I have a huge amount of records I want to upload into MySQL database in my Laravel app, in order to avoid uploading duplicates I want to check if name there is already a model in database with the same name, I'm doing this check with Eloquent but given I'll be handling large amount of data I was wondering if there is a more performant way to do this, my objective is to perform the less DB operations possible!

My code:

public function uploadIntoDatabase(Request $request)
    {
        $venuesToUpload = $request['venuesToUpload'];

        $allVenues = Venue::all();

        foreach($venuesToUpload as $index => $venue)
        {
            $alreadyAdded = Venue::where('name', $venue['name'])->first();

            if(!$alreadyAdded)
            {
                $newVenue = new Venue();
                $newVenue->name = $venue['name'];
                $newVenue->save();
            }
        }

        return response()->json([
            'message' => 'All venues uploaded',
        ]);
    }
halfer
  • 19,824
  • 17
  • 99
  • 186
gabogabans
  • 3,035
  • 5
  • 33
  • 81
  • Don't use a SELECT as a means to determine if a subsequent INSERT will create a duplicate. Instead just create a unique constraint on the field(s) that determine uniqueness and then check the result of the insert command for failures. – Alex Howansky Aug 31 '20 at 16:25
  • Please check my answer [here](https://stackoverflow.com/questions/63661078/laravel-how-to-create-unique-tag-in-tags-model/63661192#63661192) `updateOrCreate` will save time – Arman Aug 31 '20 at 16:29
  • `updateOrCreate()` performs a SELECT first, it's pretty much the same thing OP is already doing. – Alex Howansky Aug 31 '20 at 16:39
  • Well that question related to query optimization then, OP can use raw mysql query read [here](https://stackoverflow.com/questions/548541/insert-ignore-vs-insert-on-duplicate-key-update) for clues, or `perform the less DB operations possible` by two queries 1.getting all duplicate data ids and remove those data for insert 2. use one bulk insert of unique data – Arman Aug 31 '20 at 17:45

2 Answers2

0

In order to simplify a bit your method - you could use firstOrcreate eloquent method: https://laravel.com/docs/7.x/eloquent#other-creation-methods

public function uploadIntoDatabase(Request $request)
    {
        $venuesToUpload = $request['venuesToUpload'];

        $allVenues = Venue::all();

        foreach($venuesToUpload as $venue)
        {
          Venue::FirstOrCreate(['name' => $venue['name']]);
        }

        return response()->json([
            'message' => 'All venues uploaded',
        ]);
    }

You could also approach this via the raw SQL query builder using transactions, but you would have to build the query beforehand, which would make for a more complex code!

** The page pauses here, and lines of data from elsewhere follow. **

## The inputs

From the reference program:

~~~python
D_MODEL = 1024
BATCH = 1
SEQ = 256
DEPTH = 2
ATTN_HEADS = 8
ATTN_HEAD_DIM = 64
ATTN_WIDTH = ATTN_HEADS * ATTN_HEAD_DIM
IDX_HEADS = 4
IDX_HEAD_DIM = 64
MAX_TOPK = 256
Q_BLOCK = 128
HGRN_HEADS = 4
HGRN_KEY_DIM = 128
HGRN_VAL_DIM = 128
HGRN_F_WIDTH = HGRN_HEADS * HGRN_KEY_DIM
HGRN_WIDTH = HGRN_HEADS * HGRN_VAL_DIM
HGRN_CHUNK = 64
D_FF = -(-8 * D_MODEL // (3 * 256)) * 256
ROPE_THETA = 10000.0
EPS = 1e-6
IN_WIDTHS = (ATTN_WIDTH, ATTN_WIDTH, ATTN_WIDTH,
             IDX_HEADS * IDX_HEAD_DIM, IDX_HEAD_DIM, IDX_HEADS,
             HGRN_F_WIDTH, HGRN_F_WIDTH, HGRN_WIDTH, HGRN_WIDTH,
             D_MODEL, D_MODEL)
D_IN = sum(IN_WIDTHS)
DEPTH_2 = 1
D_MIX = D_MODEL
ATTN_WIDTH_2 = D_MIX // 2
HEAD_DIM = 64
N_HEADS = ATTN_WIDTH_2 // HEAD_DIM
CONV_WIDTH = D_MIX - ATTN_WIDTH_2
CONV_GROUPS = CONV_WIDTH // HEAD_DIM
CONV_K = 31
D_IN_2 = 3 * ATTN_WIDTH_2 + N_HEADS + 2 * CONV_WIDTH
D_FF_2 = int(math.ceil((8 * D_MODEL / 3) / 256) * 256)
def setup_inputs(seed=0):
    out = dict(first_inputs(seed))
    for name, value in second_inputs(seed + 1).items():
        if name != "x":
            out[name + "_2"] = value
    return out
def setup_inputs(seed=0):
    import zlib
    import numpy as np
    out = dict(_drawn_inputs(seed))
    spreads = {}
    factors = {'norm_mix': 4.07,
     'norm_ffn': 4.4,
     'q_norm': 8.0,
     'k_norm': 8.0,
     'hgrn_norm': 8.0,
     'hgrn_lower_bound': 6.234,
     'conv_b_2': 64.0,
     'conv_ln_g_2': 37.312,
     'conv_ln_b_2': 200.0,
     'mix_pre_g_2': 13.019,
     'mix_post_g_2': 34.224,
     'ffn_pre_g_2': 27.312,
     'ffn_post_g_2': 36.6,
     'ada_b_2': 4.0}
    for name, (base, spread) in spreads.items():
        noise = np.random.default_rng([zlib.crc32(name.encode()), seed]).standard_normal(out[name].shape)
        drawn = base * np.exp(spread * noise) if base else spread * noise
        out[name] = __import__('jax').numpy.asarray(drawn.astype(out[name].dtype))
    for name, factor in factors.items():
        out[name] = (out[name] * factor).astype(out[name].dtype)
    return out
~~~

reference: https://mariadb.com/kb/en/transactions/ ; https://laravel.com/docs/7.x/database#database-transactions Guideline that you may follow:

  • Iterate over all venues and store them into an array OR prepare an SQL statement while iterating over them, such that it could fetch all the records from the database, where the name is matching.
  • Remove all the records from the $venue array
  • Start a transaction.
  • Run all the insertions.
  • Commit the transaction.

Last but not least, you could make a queue, and insert data via chunks with the FirstOrCreate method, while going throught each of the records. This would not keep the date up to date at all times and would require cache store like Redis.

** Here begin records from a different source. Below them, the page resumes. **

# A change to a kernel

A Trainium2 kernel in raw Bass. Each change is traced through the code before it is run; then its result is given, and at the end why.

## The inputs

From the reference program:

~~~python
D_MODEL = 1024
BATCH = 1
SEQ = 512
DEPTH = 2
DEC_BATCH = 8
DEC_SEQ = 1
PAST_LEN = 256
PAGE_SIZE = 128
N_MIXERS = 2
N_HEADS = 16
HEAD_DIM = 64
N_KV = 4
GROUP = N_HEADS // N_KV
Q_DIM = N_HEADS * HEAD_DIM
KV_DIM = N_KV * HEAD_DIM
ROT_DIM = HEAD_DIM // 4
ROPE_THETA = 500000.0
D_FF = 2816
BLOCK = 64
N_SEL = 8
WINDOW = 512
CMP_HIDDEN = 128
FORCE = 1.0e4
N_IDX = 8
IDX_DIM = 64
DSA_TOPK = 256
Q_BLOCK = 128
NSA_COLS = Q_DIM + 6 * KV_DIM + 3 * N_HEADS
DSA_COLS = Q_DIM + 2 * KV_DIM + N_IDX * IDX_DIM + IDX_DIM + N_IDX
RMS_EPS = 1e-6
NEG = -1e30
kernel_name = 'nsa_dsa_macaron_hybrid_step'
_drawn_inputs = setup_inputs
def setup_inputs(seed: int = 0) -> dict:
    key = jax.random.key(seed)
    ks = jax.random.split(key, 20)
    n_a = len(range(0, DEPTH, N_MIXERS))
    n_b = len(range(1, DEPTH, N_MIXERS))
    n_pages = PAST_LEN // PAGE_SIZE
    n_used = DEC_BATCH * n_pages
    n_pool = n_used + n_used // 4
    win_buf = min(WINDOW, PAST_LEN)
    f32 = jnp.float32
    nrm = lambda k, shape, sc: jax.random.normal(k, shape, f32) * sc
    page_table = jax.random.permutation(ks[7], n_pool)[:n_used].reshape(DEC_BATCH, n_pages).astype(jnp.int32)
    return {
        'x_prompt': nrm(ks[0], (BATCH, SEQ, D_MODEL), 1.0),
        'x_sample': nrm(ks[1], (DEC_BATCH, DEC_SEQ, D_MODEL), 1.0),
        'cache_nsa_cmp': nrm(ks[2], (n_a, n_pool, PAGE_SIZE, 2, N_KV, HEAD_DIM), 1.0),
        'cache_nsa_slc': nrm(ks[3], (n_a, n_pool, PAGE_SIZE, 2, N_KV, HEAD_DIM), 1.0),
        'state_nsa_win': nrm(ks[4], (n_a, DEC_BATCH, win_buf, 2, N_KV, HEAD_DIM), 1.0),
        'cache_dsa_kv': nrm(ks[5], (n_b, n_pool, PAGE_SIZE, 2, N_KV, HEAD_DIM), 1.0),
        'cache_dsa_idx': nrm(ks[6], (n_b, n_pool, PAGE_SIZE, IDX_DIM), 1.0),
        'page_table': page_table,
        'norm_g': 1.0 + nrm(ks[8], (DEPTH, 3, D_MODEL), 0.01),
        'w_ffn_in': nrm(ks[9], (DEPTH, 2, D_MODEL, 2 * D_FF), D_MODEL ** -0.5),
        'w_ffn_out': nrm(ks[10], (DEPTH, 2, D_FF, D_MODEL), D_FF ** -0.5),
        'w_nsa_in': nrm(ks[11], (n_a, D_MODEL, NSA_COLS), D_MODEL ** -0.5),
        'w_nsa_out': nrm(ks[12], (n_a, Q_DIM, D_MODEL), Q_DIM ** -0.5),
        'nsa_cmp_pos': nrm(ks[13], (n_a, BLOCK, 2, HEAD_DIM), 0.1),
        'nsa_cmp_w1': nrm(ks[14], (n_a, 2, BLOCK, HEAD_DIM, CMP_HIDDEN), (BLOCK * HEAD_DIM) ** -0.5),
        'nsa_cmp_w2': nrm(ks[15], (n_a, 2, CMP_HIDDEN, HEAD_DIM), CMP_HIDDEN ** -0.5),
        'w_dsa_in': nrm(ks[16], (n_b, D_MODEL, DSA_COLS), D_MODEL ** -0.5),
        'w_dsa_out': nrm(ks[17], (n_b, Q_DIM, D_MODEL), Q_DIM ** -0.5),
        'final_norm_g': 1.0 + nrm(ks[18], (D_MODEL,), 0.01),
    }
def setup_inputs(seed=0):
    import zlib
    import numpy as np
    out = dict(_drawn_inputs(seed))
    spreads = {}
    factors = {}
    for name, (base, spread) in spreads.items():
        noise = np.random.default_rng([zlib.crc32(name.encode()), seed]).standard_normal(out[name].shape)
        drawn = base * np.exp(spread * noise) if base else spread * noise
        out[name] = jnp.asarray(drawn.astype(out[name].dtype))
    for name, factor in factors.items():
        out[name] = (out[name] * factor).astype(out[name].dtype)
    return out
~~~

Reference: https://laravel.com/docs/7.x/queues

  • `firstOrcreate()` performs a SELECT prior to each INSERT, will not reduce the number of queries required, and will not guarantee uniqueness. – Alex Howansky Aug 31 '20 at 17:26
  • Additionally, you can't really rely on something like `name` for uniqueness... But that goes above and beyond the problem a `unique` constraint at the database level would handle. – Tim Lewis Aug 31 '20 at 17:37
  • How about using validation? Maybe uniquely identify the venues to upload then validate their uniqueness against the data in your database table – F KIng Aug 31 '20 at 18:23
  • @AlexHowansky - Just to clarify - I suggested using the `firstOrCreate()` method as it would make the method cleaner, not claiming it would fix the delay. – Daniel Yonkov Sep 01 '20 at 09:43
  • 1
    @TimLewis - True, but the colleague here is using it as a pivot point to decide wether the records are unique (see his code above). I agree that index could fix the issue, but we should not take for granted that he has access to add or modify in any way the structure of the database. – Daniel Yonkov Sep 01 '20 at 09:45
0

In order

to perform the less DB operations possible

you can do the following:

  1. Get data that already exist at once.
  2. Prepare unique data to bulk insert.

Code:

public function uploadIntoDatabase(Request $request)
{
    $venuesToUpload = $request['venuesToUpload']->pluck('name');

    $dupes = Venue::select('name')->whereIn('name', $venuesToUpload)->get()->pluck('name')->toArray();
    $diff = array_diff($venuesToUpload, $dupes);

    $prepInsert = [];
    foreach($diff as $i => $val){
        $prepInsert[$i]['name'] = $val; //name should be $fillable in Venue model
    }
    Venue::insert($prepInsert);

    return response()->json([
        'message' => 'All venues uploaded',
    ]);
}

That is faster than you do now, but if it's not what you want you can use raw mysql option I offered in the comment to your question.

Arman
  • 481
  • 4
  • 12